I remember an American political commentator remarking once after a deadly spate of tornadoes hit the Mid-West that it was a terrible thing but had no policy implications, meaning that his interest in it was passing at best.
But the suicide bomber who blew himself up in the foyer of the Manchester Arena on Monday night was not like a tornado, or a tsunami. He went about his work with intent. He wanted to kill as many people as possible, preferably children, and did so in the certain knowledge that he, too, would die.
Let us be clear. While we may wish to understand such killers and their motivation, the main task we face as a society is to root them out and bring them to justice, dead or alive.
The interpretation of Islam represented by suicide bombers is foreign not just to the Christian understanding of religion but in conflict with one of the most basic principles of human existence: the wish to survive. In war, there are always soldiers who know that their chances of making it through in certain extreme circumstances are low. The Coldstream Guards defending the allied perimeter against the Germans during the evacuation at Dunkirk understood that they were expected to fight to the last man and did not waver in their duty. But in spite of the extreme peril of their situation, they still hoped to live to fight another day – which several hundred of them ultimately did.
What, though, of an Islamist “lone wolf” who straps on a suicide vest packed with explosives and ball-bearings before lurching into the middle of a crowd of innocent teenagers? What goes on in the mind of such a wretched figure as he reaches for the trigger and calls out (one assumes) “Allahu-Akbar” – God is great!
According to the extreme Salafist tradition of Islam, as practised by Isis and Al Qaeda, believers are honour-bound to create fear and havoc among the infidels, to the point where their will to resist is broken and conversion becomes inevitable. In pursuit of this blessed state, jihadis are told that their sins will be forgiven them and that a great prize awaits them in the life beyond.
The sad sack who travelled by train to Manchester’s Victoria Station with the intention of taking out as many people as he could, would have made his way through the station concourse convinced that he was doing God’s will. We will probably discover that he was a loser, with a string of failures to his name. What we will never know is the extent of the exaltation he felt as his bomb detonated and he imagined himself on the fast-track to Heaven.
So how do we deal with such murderous misfits? The police and the intelligence services do what they can and have prevented many attacks. At the same time, mainstream Muslim leaders have urged their co-religionists to take a different, peaceful path. But it’s not enough. The Muslim community itself has do do more of the heavy lifting.

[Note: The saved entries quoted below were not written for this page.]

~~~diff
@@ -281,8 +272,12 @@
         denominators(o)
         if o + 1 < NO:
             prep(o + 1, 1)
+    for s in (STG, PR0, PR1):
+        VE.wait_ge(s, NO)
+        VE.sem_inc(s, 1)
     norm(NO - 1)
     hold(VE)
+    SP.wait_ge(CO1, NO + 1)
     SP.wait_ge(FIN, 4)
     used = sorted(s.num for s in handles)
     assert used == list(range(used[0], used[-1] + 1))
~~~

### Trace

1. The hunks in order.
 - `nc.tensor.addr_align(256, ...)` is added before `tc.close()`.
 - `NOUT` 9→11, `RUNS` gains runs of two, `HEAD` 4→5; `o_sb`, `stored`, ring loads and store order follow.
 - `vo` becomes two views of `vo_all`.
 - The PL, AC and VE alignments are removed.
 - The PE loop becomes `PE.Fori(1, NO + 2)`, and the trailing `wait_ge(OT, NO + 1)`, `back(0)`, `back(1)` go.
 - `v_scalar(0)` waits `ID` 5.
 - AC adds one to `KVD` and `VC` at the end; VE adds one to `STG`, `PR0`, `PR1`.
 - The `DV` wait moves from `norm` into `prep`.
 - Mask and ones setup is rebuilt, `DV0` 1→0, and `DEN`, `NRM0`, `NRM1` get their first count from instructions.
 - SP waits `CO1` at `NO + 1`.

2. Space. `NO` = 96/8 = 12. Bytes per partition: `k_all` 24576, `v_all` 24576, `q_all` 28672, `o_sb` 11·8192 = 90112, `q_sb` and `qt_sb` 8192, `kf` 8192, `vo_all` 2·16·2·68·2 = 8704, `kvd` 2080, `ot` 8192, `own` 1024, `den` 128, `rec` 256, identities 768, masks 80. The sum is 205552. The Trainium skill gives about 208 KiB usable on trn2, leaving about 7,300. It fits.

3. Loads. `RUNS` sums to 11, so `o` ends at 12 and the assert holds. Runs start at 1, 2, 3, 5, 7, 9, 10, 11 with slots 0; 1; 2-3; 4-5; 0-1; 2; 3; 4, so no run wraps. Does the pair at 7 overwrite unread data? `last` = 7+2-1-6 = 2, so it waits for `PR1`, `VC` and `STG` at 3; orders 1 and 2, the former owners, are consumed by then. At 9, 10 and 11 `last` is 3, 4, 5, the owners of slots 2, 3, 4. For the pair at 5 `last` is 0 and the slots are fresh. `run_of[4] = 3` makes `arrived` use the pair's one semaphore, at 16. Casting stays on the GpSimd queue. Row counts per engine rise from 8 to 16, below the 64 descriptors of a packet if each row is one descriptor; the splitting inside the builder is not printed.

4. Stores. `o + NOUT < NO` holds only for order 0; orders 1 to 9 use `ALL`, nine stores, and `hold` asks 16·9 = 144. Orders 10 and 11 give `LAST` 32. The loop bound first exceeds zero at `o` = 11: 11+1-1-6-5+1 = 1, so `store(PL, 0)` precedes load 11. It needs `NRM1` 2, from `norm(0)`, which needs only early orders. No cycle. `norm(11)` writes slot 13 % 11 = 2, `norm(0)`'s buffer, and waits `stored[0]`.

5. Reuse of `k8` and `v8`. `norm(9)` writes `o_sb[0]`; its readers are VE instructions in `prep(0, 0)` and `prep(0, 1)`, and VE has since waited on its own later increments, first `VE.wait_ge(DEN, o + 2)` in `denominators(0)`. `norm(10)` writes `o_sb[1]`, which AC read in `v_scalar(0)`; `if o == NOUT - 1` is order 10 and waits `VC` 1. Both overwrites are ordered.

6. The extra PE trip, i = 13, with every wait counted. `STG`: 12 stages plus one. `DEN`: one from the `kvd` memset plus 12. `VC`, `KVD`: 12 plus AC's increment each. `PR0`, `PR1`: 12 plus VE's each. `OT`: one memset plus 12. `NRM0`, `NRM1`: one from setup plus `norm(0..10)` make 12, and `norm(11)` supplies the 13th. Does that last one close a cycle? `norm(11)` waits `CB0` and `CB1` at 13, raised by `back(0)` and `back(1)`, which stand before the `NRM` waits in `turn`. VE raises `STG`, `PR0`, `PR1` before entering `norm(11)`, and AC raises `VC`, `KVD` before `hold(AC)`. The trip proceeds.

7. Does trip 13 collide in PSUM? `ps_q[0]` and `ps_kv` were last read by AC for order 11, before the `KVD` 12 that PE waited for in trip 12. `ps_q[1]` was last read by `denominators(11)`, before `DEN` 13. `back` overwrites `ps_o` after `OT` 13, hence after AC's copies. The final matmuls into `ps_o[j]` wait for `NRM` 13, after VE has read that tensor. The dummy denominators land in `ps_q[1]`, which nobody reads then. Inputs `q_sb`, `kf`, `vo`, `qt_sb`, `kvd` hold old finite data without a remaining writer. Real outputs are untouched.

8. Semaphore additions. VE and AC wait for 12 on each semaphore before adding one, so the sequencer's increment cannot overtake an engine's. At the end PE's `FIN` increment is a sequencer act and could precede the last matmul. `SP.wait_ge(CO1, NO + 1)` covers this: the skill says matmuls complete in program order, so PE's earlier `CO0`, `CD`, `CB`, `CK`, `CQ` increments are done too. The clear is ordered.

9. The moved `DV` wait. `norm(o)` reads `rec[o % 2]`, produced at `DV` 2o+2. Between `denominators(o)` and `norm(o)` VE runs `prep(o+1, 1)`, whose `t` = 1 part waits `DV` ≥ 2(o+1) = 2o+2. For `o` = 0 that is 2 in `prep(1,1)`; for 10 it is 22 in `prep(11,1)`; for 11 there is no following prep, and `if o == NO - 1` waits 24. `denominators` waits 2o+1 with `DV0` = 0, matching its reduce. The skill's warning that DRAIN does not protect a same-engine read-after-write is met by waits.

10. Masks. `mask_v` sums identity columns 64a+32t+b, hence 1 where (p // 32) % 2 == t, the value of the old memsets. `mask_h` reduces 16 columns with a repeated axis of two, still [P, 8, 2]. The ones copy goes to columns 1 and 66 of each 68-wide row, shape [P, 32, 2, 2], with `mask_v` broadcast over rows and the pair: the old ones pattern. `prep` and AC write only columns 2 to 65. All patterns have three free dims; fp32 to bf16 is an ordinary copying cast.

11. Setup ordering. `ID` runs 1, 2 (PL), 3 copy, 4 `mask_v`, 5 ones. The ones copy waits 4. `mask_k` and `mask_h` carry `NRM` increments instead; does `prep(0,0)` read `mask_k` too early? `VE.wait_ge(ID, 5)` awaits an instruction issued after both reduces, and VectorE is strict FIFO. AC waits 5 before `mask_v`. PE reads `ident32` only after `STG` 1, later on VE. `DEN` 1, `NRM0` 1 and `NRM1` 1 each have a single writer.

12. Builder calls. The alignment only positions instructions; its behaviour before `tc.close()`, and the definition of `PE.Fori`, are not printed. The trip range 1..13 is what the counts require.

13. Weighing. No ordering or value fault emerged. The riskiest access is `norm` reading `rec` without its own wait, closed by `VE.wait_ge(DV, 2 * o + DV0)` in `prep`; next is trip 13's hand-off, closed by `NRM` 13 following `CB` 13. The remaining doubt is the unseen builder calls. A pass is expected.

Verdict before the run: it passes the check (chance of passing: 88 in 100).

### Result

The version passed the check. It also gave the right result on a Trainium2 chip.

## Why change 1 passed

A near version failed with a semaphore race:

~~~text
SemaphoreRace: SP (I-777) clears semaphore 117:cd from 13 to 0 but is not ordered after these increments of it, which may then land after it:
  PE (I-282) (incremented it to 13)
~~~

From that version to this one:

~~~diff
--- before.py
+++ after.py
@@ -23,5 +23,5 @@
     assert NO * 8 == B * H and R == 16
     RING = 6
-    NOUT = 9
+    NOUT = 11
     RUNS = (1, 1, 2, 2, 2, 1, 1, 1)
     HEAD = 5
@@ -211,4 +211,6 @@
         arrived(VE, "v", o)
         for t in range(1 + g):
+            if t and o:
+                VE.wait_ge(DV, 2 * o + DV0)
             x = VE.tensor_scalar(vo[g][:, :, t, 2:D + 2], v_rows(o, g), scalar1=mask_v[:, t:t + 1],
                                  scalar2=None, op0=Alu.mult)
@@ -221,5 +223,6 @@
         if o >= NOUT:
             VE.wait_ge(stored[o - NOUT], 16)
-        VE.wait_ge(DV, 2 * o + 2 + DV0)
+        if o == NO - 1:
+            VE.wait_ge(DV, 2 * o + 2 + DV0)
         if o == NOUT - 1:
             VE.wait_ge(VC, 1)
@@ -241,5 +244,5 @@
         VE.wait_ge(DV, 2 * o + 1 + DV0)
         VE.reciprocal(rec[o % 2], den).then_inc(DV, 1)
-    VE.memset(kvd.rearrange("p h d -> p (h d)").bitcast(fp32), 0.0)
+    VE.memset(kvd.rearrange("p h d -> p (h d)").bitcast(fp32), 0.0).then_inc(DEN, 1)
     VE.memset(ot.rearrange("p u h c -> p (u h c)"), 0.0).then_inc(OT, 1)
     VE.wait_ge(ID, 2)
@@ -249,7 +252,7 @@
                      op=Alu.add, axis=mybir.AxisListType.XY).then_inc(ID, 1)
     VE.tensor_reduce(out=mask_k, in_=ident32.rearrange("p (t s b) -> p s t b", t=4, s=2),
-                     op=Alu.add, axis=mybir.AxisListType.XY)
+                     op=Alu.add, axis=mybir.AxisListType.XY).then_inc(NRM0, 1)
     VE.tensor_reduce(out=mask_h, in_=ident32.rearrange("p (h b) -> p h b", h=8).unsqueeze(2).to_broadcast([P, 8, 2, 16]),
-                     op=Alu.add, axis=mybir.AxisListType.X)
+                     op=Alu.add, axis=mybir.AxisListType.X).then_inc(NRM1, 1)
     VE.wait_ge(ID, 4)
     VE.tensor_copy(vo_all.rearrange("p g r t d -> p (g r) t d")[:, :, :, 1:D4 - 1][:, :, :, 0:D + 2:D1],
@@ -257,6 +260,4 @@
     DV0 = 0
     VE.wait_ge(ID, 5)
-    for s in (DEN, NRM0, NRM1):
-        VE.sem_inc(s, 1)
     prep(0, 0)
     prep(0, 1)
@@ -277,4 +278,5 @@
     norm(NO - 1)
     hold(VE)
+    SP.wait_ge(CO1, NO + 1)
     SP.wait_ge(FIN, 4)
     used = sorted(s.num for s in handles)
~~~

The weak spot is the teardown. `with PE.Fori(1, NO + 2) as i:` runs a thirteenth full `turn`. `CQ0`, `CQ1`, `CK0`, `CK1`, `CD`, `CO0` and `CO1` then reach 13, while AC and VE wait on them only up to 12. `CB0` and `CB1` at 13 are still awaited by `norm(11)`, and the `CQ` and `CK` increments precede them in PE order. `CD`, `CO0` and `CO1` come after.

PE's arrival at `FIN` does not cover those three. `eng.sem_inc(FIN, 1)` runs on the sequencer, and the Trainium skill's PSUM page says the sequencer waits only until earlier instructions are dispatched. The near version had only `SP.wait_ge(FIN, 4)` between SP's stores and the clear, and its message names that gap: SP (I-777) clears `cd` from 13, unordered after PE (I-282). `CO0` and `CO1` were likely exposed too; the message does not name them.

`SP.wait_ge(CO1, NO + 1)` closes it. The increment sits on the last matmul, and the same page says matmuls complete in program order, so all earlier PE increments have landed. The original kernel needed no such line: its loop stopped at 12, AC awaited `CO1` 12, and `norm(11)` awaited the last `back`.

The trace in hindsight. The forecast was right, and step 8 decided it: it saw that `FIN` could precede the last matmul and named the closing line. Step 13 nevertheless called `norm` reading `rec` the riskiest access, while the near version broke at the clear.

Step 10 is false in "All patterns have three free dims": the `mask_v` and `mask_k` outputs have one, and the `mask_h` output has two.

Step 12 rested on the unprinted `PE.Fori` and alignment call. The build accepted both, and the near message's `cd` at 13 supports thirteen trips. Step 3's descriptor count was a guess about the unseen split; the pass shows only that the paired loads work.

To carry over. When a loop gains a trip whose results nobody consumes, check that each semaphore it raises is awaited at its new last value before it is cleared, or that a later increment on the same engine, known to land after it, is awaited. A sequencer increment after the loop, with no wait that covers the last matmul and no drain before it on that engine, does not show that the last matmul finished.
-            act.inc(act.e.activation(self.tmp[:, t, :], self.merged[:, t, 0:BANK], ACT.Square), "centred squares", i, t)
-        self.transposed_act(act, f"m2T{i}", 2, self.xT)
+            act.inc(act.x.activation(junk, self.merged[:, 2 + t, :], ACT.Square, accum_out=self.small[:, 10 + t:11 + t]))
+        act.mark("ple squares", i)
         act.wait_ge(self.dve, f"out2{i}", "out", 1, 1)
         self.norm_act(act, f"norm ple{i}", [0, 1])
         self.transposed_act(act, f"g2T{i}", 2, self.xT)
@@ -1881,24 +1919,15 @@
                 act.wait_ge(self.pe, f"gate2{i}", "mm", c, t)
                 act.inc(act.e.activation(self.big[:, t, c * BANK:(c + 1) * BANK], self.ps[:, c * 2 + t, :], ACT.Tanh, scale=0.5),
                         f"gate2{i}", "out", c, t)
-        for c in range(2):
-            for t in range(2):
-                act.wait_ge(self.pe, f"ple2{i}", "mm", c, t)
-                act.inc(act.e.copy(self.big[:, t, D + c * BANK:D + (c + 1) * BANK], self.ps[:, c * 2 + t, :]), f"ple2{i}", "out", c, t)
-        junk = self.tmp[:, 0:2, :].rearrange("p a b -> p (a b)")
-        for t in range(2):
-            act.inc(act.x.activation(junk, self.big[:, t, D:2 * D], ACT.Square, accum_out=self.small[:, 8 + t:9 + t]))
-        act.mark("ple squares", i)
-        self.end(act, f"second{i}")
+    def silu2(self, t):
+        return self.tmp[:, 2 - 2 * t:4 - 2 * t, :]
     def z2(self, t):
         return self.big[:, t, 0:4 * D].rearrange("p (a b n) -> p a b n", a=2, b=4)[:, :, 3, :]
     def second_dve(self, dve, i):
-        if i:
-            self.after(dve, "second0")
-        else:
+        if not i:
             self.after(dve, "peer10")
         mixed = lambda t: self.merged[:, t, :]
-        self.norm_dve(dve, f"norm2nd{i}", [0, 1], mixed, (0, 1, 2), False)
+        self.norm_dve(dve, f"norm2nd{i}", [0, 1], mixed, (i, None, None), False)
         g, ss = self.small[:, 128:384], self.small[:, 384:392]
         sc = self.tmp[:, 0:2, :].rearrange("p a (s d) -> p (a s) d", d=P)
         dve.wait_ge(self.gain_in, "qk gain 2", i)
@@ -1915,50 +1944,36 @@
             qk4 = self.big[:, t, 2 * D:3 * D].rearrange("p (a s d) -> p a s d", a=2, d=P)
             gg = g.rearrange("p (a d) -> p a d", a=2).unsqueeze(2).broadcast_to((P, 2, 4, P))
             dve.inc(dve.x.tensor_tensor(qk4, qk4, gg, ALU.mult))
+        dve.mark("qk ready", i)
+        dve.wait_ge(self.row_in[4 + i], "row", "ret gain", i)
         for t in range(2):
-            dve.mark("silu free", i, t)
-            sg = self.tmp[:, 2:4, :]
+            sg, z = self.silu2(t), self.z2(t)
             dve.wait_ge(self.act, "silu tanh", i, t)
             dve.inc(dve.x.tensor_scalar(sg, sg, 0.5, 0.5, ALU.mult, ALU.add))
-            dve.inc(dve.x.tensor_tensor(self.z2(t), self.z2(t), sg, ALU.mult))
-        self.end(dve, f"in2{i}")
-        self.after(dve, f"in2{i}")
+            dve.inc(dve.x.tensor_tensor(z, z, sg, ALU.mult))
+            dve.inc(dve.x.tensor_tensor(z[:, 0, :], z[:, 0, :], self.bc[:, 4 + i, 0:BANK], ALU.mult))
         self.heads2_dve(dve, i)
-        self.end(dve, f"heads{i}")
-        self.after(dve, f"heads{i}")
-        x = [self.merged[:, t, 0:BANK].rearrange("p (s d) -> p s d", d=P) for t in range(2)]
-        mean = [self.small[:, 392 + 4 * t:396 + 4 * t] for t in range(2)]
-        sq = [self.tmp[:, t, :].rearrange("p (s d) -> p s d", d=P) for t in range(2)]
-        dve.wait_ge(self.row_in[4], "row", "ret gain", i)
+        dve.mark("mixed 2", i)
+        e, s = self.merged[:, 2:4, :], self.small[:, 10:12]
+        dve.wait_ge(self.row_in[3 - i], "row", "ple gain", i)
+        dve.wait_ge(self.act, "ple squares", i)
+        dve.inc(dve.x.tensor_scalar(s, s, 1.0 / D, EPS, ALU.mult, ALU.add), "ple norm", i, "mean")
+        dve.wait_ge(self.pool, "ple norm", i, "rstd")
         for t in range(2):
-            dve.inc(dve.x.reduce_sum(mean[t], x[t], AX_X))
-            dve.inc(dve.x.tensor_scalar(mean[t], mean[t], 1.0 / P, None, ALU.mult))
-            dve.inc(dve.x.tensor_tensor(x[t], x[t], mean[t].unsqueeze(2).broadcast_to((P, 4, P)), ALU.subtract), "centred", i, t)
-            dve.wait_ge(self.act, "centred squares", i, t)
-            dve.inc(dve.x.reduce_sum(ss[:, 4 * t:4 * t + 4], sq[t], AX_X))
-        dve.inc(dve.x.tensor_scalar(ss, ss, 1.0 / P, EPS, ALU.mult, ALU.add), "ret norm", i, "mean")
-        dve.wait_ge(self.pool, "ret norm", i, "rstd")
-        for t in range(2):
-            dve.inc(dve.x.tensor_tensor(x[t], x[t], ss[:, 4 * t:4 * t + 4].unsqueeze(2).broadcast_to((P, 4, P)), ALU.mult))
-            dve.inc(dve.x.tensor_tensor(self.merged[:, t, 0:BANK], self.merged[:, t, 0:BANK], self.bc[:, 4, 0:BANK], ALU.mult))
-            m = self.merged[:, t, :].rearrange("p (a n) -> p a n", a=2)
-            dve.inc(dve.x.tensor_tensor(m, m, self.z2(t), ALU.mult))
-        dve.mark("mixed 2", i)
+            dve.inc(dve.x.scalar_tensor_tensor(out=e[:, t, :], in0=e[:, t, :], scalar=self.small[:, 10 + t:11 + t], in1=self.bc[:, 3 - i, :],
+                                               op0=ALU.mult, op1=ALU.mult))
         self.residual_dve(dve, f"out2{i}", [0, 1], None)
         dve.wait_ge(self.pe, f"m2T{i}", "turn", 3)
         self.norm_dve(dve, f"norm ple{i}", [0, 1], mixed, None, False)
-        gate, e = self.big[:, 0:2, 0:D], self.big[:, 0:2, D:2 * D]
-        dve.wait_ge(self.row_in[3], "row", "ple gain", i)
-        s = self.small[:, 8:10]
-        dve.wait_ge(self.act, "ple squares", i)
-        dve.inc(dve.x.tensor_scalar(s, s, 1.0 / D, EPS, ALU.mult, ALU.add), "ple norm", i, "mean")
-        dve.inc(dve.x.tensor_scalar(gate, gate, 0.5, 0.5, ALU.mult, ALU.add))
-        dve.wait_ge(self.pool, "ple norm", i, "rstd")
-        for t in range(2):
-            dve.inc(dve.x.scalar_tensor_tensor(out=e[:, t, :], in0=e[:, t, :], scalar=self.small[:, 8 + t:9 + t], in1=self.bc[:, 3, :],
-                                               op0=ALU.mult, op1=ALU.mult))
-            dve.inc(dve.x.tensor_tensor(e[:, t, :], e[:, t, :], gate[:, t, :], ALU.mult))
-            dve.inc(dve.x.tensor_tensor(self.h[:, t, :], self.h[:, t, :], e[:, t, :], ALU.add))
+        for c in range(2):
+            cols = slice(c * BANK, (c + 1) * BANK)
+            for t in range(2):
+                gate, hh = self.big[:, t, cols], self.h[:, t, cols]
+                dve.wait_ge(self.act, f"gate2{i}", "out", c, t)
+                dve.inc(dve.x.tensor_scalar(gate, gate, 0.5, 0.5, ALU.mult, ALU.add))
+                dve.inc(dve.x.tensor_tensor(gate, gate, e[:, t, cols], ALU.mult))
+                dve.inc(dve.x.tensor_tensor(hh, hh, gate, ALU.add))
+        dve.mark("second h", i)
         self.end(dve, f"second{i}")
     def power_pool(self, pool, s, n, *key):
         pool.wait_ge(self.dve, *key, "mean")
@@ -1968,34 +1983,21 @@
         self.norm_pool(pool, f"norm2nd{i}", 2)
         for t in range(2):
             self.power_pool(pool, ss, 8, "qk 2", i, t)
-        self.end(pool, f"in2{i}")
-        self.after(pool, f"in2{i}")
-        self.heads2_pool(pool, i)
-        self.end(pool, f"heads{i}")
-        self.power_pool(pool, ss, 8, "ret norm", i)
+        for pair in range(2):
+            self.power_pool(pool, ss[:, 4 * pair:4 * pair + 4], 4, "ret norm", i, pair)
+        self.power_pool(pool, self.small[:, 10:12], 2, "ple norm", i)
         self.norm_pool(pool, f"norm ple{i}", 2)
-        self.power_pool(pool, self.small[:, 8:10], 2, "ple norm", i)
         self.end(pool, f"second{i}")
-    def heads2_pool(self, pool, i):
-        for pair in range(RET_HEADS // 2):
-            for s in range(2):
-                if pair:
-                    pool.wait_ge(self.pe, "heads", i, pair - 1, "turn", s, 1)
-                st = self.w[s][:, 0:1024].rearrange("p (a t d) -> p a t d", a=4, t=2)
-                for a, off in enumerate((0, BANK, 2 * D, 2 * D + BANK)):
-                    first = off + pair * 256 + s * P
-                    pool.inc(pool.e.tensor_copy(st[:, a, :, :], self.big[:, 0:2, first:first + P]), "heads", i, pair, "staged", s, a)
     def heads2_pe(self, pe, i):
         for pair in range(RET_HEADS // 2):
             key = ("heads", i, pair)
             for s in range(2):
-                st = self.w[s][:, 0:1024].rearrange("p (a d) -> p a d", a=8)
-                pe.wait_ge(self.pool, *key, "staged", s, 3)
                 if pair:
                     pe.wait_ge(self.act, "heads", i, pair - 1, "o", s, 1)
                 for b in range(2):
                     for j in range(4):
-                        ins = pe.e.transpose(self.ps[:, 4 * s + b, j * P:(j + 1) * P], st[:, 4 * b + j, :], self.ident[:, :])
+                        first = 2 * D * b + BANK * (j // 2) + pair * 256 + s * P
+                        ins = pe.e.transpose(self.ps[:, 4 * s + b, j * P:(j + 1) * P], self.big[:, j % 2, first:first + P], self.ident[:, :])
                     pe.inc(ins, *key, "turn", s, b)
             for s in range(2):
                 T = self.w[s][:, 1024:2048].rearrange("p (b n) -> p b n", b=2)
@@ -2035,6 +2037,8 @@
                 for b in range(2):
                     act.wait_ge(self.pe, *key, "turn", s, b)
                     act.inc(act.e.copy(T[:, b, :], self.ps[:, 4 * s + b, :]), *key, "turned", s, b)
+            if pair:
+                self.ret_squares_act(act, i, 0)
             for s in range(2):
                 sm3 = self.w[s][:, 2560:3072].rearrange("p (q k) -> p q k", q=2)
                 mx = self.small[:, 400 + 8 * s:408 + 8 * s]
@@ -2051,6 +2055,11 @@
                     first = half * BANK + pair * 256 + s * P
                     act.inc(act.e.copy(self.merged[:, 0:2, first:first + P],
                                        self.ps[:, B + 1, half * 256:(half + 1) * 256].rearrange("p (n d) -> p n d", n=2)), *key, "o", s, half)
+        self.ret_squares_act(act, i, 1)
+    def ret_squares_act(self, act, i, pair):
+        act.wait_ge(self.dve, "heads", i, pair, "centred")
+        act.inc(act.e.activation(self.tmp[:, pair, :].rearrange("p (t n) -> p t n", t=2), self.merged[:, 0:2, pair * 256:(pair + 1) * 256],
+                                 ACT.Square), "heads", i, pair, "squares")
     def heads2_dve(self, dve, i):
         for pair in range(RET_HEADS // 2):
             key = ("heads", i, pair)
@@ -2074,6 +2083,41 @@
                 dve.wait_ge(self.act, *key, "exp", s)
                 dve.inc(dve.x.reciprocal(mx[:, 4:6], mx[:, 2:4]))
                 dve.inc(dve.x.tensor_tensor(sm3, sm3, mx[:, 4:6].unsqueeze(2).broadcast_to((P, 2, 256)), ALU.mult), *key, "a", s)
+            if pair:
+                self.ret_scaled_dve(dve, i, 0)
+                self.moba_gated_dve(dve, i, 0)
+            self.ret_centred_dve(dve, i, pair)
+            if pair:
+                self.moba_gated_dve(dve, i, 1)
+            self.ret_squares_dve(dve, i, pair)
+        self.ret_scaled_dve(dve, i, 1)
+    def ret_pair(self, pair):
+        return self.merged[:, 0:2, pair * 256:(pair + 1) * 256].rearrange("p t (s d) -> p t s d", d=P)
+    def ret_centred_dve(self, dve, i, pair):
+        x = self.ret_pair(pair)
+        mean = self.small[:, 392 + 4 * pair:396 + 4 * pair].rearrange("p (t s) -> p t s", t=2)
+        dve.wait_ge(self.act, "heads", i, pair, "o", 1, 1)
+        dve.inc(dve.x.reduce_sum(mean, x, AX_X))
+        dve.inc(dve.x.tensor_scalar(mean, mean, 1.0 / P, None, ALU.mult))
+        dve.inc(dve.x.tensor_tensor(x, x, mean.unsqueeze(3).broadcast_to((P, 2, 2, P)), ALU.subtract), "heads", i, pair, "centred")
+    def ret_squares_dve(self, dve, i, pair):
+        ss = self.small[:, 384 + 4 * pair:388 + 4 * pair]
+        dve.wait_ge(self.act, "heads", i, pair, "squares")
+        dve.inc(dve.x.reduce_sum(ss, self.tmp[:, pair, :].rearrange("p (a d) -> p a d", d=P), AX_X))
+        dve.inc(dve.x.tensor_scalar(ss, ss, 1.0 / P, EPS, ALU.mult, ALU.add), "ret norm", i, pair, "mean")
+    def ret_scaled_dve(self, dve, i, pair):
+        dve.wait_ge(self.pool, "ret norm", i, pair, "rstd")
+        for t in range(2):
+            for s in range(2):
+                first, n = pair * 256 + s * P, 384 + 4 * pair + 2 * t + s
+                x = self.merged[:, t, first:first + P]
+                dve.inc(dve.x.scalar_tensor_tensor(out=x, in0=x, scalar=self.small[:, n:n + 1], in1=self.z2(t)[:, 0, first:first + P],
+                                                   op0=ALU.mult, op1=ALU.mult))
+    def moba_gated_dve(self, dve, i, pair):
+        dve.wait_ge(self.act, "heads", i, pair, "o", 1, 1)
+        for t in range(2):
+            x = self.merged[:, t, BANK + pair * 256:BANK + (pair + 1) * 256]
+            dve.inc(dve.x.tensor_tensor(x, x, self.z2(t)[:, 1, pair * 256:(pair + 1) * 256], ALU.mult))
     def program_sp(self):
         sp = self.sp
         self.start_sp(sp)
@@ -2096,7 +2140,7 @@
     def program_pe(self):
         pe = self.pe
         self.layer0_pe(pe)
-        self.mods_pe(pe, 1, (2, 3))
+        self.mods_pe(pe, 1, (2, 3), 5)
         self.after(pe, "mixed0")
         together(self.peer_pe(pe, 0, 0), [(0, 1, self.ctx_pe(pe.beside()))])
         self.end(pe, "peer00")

As a young, Belfast-born journalist, I covered the Troubles in Northern Ireland and personally witnessed some of the worst IRA and Loyalist atrocities.
Most ordinary Catholics in the 1970s deplored the IRA bombing campaign. Most ordinary Protestants in the 1980s were appalled by the activities of UFF murder gangs. But there was always a sense in which the two wider communities understood that the killings were carried out in their names and that those responsible were soldiers in a cause to which they, too, subscribed. This is not to say that they endorsed the killings. But so long as it was the “other side” doing the suffering, a shrug of the shoulders was often as far as their condemnation went. There were even clerics who followed this line. After each abomination, there were priests available to provide comfort and absolution. There were pastors who, while condemning murder and torture from the pulpit, were ready to live and let die for the greater good.
The killing went on for 30 years.
In the case of Islam in the UK, I can only guess how the figures might break down. People lie all the time, not least to themselves. But I would not be shocked to learn that some otherwise respectable Muslims, while praying for the souls of the victims of Monday night’s bomb also spared a thought for the man responsible. They would never commit such an act of violence themselves and would be distressed if they came across one of their children being fitted out for a suicide vest. But if the result of a campaign of terror in which they played no part was ultimately the adherence of Britain to the true faith, would it not in the end have been justified?
I should emphasise that “some” is not the same thing as “most”. Nearly all British Muslims would, I feel sure, sincerely deplore mass-murder in the same way that a majority of Muslims deplores the sexual abuse of young girls. But just as many in the Asian community in Rotherham knew what was going on behind closed doors, and said nothing, so many Muslims are only too aware of extremists in their midst, but do little or nothing to expose them. It has been said before, and no doubt it will be said again, but isn’t it about time that the moral majority within Britain’s Muslim community showed itself ready, beyond mere words, to do everything necessary to bring this perverted death cult to an end? The police anti-terrorist hotline is 0800 789 321.